“By a show of hands, how many people pick up their cell phones or check their email within five minutes of waking up?”
In a room full of industry and academic leaders, about three-quarters of the hands went up. Some people even instinctively reached for their phones.
Matt Kempler, a director of digital innovation at Ansell, the world’s largest provider of protective clothing solutions for industry, went on to say that nearly all individuals who use digital technology look at their smartphones within 25 minutes of waking up, studies show.
And in addition to being online via phones and laptops, there is of course the explosion of the Internet of Things (IoT). Slick new wearables abound, including fitness trackers, wearable cameras, smart watches, and heart rate monitors. The level of connectivity this all represents is eye-opening.
How are businesses making the most of this increasingly seamless world? What new approaches are possible?

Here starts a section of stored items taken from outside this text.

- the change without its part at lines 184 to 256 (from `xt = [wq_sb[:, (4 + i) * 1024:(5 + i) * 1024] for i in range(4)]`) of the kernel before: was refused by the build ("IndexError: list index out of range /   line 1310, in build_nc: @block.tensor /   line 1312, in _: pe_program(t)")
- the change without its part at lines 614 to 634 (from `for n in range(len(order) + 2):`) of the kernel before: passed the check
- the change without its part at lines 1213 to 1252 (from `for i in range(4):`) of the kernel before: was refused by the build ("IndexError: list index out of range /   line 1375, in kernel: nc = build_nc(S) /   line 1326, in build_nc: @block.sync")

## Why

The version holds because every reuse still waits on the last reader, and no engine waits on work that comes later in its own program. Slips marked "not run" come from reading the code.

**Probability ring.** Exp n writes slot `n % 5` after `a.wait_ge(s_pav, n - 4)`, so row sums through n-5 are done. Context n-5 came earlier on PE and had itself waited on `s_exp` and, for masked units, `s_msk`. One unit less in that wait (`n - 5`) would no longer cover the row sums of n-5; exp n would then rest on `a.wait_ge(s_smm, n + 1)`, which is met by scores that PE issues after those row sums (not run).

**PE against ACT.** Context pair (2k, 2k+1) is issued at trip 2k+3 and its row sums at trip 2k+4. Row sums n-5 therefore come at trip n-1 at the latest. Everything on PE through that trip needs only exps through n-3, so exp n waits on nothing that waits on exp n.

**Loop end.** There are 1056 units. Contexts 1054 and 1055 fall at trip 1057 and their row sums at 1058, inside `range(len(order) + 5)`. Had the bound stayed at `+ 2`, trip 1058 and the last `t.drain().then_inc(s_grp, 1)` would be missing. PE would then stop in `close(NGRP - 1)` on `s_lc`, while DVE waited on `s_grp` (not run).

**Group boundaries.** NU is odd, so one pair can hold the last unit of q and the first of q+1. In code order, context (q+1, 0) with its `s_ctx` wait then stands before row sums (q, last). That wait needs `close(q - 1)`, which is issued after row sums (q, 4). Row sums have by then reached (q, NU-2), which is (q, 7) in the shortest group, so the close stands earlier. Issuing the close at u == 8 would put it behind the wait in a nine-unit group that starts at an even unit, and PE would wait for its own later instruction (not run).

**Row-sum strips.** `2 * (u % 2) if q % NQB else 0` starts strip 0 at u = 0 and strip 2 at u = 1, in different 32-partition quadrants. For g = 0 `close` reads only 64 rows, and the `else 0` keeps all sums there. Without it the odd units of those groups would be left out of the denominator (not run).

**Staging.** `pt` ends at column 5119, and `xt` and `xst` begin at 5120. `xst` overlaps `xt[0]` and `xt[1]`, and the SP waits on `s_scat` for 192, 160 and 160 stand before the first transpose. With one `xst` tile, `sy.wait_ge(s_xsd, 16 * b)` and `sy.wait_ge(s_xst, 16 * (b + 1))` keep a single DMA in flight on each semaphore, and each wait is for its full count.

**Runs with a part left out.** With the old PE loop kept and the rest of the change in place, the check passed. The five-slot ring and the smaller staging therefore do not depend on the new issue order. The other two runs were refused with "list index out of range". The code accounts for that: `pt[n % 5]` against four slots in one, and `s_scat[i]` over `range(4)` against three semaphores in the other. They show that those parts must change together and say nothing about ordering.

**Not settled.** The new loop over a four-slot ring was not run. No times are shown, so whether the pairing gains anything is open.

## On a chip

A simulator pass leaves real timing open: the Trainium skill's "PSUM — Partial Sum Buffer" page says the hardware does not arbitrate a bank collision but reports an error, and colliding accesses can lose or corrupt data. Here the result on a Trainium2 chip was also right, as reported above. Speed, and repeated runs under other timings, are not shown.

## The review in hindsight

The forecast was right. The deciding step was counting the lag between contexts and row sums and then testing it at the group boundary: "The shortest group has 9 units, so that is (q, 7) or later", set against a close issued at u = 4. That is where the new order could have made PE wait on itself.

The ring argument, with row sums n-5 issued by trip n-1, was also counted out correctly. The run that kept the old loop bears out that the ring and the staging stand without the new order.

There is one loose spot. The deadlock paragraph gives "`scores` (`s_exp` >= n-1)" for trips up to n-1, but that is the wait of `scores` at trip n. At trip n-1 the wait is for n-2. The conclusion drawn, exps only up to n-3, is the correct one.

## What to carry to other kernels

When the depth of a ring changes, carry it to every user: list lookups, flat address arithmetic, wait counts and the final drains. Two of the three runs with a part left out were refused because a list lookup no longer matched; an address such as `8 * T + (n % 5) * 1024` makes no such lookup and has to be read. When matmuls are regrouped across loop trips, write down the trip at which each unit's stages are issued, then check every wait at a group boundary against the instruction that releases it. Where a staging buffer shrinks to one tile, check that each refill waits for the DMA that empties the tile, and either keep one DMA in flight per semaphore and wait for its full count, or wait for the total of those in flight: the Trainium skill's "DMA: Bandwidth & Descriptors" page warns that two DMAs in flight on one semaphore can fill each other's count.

At the Mack Institute’s Fall Conference 2016, leaders in health care, telecommunications, data analytics, manufacturing, and other industries discussed their company’s progress toward a “connected strategy.” Rather than having episodic or occasional interactions with customers, firms are trying to engage with them in a continuous loop, using technology to provide products and services as needs arise. The implications for business are profound.
Big Pharma and the Customer Experience
Robert Boland, associate director for Emerging Science and Innovation Strategy at Johnson & Johnson, discussed connected strategy through the lens of the customer experience. He quipped that he works on “the kinds of things you’d see in Omni Magazine.” These areas included epigenetics and multi-omics: going beyond finding genetic biomarkers of diseases to analyzing how a person’s environment affects their health.

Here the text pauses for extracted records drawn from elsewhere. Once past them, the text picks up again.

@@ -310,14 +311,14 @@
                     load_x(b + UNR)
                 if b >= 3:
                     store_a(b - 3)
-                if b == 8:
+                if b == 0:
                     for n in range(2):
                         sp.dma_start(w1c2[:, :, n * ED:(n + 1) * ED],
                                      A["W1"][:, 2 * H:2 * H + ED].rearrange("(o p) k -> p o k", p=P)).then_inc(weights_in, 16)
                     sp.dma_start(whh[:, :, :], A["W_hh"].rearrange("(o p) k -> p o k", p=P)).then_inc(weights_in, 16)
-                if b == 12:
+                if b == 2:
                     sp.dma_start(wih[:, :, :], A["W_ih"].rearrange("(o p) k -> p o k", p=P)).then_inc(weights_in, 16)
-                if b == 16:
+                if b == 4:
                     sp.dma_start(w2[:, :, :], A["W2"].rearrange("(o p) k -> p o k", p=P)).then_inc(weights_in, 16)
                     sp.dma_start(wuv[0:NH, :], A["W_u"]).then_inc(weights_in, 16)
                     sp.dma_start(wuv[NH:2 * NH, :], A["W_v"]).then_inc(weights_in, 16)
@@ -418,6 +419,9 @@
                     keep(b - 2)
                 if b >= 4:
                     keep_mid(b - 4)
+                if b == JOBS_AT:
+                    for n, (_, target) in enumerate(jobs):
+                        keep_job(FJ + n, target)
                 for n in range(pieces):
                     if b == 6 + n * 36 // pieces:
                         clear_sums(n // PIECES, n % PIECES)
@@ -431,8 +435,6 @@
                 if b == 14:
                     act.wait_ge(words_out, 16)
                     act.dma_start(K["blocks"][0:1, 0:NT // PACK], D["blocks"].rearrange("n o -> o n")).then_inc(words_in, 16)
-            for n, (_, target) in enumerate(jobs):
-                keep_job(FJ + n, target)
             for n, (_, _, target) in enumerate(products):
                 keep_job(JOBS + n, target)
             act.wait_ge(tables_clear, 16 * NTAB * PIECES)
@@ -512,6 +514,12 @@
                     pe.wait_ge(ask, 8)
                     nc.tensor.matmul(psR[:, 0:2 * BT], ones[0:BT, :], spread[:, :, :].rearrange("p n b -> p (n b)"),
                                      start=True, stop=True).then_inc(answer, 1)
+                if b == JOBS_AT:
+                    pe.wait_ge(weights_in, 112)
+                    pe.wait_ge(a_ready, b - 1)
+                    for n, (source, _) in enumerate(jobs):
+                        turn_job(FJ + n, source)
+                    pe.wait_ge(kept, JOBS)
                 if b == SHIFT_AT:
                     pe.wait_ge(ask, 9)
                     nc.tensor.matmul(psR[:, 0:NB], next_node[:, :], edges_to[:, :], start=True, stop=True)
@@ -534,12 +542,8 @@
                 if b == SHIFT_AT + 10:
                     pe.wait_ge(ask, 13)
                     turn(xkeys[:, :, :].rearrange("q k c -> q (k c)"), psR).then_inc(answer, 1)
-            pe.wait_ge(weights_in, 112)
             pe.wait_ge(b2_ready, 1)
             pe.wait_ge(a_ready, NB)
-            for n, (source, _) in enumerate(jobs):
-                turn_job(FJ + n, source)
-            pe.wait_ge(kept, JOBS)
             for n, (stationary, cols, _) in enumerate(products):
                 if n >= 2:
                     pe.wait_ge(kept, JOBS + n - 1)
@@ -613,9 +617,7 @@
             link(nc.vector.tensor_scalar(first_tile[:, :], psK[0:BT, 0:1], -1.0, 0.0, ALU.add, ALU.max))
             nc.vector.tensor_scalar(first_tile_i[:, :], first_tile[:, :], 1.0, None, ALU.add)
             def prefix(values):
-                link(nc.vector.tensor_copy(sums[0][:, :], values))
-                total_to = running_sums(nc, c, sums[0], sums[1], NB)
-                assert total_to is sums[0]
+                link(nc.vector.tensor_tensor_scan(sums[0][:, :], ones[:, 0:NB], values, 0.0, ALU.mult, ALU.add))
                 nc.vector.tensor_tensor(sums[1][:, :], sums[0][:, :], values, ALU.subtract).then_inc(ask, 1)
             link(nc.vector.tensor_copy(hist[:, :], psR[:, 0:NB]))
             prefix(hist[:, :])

Big Pharma is increasingly connected with customers directly, he said, through innovations such as web and mobile devices, sensors, digital diagnostics, and behavior tracking. One of many examples he cited is the development of “smart” digital drug packaging to keep people on their medication schedules. “You could actually monitor, in effect, if someone’s taking too much of a medicine, or too little of a medicine — whatever their regimen should be,” he said.

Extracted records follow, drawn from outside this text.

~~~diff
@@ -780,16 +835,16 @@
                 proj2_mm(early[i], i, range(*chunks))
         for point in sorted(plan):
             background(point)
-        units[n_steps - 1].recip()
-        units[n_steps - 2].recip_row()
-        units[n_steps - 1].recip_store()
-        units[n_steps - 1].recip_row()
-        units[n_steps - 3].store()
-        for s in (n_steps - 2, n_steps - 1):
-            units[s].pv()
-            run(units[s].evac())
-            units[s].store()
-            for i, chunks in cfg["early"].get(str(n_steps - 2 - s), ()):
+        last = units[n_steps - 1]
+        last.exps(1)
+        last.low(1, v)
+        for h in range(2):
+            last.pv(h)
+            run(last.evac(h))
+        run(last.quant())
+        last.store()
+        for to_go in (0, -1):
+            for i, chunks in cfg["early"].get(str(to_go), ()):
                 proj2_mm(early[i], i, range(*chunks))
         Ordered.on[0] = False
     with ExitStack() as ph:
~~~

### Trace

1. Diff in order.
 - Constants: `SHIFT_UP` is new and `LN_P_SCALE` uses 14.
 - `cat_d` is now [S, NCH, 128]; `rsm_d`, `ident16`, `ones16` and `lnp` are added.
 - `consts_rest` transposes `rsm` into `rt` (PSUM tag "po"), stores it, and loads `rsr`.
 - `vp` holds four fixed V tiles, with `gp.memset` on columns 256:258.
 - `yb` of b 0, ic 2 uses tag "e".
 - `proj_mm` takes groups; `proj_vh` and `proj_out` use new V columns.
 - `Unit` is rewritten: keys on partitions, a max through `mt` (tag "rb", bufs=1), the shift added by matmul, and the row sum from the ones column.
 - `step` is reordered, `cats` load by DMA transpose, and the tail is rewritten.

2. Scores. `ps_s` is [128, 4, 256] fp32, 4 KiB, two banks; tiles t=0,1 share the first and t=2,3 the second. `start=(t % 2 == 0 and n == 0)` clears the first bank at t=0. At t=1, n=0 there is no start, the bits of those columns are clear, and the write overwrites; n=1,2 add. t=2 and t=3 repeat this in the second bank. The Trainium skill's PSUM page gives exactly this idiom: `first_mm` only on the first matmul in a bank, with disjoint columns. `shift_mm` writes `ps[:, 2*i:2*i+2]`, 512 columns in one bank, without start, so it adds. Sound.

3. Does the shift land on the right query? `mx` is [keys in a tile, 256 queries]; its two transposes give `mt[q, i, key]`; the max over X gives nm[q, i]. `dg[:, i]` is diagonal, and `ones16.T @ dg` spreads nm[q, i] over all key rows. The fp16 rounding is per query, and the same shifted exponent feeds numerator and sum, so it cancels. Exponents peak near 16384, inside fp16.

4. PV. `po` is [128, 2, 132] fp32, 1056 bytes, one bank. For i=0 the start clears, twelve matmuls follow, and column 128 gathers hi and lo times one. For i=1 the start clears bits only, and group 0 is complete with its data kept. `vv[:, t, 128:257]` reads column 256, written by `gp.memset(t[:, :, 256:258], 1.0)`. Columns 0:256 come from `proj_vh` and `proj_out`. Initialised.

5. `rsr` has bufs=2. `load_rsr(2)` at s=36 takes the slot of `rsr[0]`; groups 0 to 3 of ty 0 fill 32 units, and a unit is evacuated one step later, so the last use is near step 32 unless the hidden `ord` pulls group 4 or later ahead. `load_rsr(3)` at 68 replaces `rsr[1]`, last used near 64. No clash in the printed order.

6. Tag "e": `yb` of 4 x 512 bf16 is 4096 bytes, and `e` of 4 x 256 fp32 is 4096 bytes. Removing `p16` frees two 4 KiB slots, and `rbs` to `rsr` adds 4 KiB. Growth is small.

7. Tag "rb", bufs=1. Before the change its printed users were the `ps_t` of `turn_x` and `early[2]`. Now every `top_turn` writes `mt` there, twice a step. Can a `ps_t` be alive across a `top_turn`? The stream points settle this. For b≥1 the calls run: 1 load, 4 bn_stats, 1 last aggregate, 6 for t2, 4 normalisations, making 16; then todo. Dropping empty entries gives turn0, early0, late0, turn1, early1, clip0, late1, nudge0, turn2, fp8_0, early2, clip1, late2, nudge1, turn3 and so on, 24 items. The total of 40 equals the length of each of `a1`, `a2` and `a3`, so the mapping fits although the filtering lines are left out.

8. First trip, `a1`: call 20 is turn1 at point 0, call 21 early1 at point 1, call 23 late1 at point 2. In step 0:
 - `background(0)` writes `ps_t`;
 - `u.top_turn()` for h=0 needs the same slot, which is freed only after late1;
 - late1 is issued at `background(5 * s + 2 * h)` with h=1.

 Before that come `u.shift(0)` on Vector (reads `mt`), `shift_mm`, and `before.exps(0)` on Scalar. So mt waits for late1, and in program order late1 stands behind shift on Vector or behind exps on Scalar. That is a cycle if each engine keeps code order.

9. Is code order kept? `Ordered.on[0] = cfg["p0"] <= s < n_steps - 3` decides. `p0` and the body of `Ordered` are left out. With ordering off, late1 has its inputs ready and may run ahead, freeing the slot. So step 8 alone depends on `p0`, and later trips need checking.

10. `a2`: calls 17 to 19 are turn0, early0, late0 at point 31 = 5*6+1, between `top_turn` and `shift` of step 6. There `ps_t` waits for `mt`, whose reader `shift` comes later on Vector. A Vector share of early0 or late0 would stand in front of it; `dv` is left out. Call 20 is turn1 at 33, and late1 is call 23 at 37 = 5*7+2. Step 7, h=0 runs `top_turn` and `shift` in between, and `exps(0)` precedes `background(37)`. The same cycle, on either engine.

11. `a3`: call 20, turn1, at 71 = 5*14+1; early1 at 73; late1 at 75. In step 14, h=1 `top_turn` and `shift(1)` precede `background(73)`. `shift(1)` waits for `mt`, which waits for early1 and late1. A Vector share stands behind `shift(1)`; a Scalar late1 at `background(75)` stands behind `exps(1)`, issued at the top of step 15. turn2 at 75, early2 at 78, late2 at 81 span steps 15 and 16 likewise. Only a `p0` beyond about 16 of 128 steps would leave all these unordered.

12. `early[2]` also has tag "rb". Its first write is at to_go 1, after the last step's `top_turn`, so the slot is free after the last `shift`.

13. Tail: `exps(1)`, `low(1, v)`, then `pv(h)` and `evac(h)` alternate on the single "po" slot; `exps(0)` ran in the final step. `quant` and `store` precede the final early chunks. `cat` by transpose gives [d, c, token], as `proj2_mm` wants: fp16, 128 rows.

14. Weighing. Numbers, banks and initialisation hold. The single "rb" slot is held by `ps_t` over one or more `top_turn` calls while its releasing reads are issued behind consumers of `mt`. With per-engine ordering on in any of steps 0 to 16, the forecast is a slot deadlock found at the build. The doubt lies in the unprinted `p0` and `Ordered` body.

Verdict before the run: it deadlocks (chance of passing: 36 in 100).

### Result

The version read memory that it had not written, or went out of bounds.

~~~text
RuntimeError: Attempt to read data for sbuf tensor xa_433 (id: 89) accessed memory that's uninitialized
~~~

On the subject of preventing disease relapses, Boland described an intriguing J&J trial called Project Starlight in which multiple wearable technologies were used to continuously monitor patients with schizophrenia. J&J biostaticians built algorithms around the physical and social changes that preceded patients’ relapses, which could yield valuable keys to managing the disorder.
Boland also discussed J&J’s Consumer Experience Center, at which individuals spend time doing live trials with products. “There’s end-to-end innovation, a holistic approach to really connecting with the customer,” he said.
A Sea Change in Sales and Marketing
“I came here from the Midwest, where I had access to my electronic health records. I moved to the East Coast: no access,” said Stephen Ranjan, an executive director for Priority Customer Solutions at Merck.
For Ranjan, this personal experience encapsulates how healthcare is lagging behind the digital connectivity we expect today.
“Fundamentally we’re challenged with this: the technology exists, but the experience for a consumer does not match what you experience in other areas.” He pointed to regulatory and privacy roadblocks, among others.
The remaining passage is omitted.